Bien qu'étant la réécriture de l'un des plus grands chefs-d’œuvre de l'histoire de la littérature, Dans l'obscur royaume est un roman singulier, une catabase dérangeante dans les moments les plus terribles du XXe siècle, du moins dans certains de ses moments, ceux qui nous sont peut-être les plus proches. Lucide et désabusé, Giorgio Pressburger dresse un portrait impitoyable de l'humanité. L'homme est un démon pour l'homme et la noblesse et l'horreur ont une même origine, la bassesse de notre nature :

« La peur est le moteur de tout. De tout ce lieu. Ceci est le lieu de la peur. La peur gouverne ce monde. Tout est engendré par la peur : les grandes oeuvres, les grandes actions héroïques, les plus nobles entreprises, l'assassinat, le viol, la torture, tout est engendré par la peur. »

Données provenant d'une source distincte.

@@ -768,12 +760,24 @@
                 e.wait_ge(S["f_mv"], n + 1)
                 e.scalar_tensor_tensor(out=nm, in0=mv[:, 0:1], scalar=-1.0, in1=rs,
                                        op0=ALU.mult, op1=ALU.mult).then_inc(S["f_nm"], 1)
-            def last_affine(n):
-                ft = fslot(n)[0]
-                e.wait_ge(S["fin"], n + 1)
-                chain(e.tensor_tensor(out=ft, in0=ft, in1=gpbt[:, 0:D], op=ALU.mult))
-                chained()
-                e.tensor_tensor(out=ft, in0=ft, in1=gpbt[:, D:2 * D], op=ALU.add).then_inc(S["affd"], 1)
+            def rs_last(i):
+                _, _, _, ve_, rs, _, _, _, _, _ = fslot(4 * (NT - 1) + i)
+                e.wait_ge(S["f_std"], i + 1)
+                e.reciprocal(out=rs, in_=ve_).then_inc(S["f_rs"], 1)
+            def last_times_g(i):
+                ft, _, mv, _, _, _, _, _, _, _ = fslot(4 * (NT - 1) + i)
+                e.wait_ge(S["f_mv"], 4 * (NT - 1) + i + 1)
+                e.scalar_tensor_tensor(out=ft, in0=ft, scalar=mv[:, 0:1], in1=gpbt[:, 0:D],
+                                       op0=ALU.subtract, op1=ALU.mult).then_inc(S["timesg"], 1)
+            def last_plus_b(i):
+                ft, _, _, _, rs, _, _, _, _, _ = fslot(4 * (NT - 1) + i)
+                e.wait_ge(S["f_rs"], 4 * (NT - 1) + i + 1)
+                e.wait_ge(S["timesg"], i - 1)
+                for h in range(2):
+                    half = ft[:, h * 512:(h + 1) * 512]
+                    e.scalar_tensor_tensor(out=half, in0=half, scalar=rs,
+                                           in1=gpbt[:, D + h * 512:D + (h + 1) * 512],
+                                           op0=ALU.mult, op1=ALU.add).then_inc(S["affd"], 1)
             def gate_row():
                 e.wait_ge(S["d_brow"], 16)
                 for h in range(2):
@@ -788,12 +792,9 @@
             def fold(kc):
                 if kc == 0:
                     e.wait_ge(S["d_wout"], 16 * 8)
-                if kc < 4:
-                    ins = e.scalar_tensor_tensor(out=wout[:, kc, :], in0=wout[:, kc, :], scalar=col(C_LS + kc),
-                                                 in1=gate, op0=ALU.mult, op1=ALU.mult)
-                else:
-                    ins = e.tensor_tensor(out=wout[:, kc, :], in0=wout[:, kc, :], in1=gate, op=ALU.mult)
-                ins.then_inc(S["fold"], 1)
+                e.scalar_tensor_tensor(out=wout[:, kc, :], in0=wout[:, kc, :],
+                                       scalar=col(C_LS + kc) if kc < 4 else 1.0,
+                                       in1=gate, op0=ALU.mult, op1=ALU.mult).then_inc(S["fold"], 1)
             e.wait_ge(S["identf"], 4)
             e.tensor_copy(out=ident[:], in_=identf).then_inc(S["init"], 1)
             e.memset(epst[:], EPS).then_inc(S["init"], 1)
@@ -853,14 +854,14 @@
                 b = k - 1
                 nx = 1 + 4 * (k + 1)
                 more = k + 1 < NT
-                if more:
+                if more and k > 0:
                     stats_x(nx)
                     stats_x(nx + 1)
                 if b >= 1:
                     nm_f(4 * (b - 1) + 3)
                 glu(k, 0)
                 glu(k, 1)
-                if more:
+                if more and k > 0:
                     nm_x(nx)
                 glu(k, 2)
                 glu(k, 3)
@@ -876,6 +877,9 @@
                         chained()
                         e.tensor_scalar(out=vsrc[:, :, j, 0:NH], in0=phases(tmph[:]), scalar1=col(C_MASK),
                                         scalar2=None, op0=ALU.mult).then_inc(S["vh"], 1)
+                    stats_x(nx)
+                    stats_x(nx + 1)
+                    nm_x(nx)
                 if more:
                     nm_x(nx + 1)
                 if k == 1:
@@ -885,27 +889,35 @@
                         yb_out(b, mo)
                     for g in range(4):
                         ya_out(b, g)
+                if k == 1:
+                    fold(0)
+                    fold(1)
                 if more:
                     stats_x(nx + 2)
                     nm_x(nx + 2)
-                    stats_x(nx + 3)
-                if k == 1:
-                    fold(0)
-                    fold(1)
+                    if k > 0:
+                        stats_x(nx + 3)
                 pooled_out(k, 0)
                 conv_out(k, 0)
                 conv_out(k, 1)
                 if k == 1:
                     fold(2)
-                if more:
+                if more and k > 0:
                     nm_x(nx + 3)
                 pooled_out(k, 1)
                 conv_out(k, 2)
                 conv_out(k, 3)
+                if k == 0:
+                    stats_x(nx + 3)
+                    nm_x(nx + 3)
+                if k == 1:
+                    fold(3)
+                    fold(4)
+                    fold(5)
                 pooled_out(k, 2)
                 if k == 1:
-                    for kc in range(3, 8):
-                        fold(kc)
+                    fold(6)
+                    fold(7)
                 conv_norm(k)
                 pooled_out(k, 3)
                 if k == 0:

Giorgio Pressburger, Dans l’obscur royaume. Traduction de Marguerite Pozzoli. Actes Sud. 22,50 €



[1] Ayant lu ici et là quelques critiques reprochant  à Giorgio Pressburger de convoquer autant de célébrités, il convient de rappeler encore une fois que Dans l’obscur royaume est une réécriture de L’Enfer de Dante et que la galerie de personnages est constitutive de l’œuvre.
[2] « Où fuir le noir remords d’être en vie ? D’avoir laissé les nazis capturer, puis tuer mon père et ma mère ? »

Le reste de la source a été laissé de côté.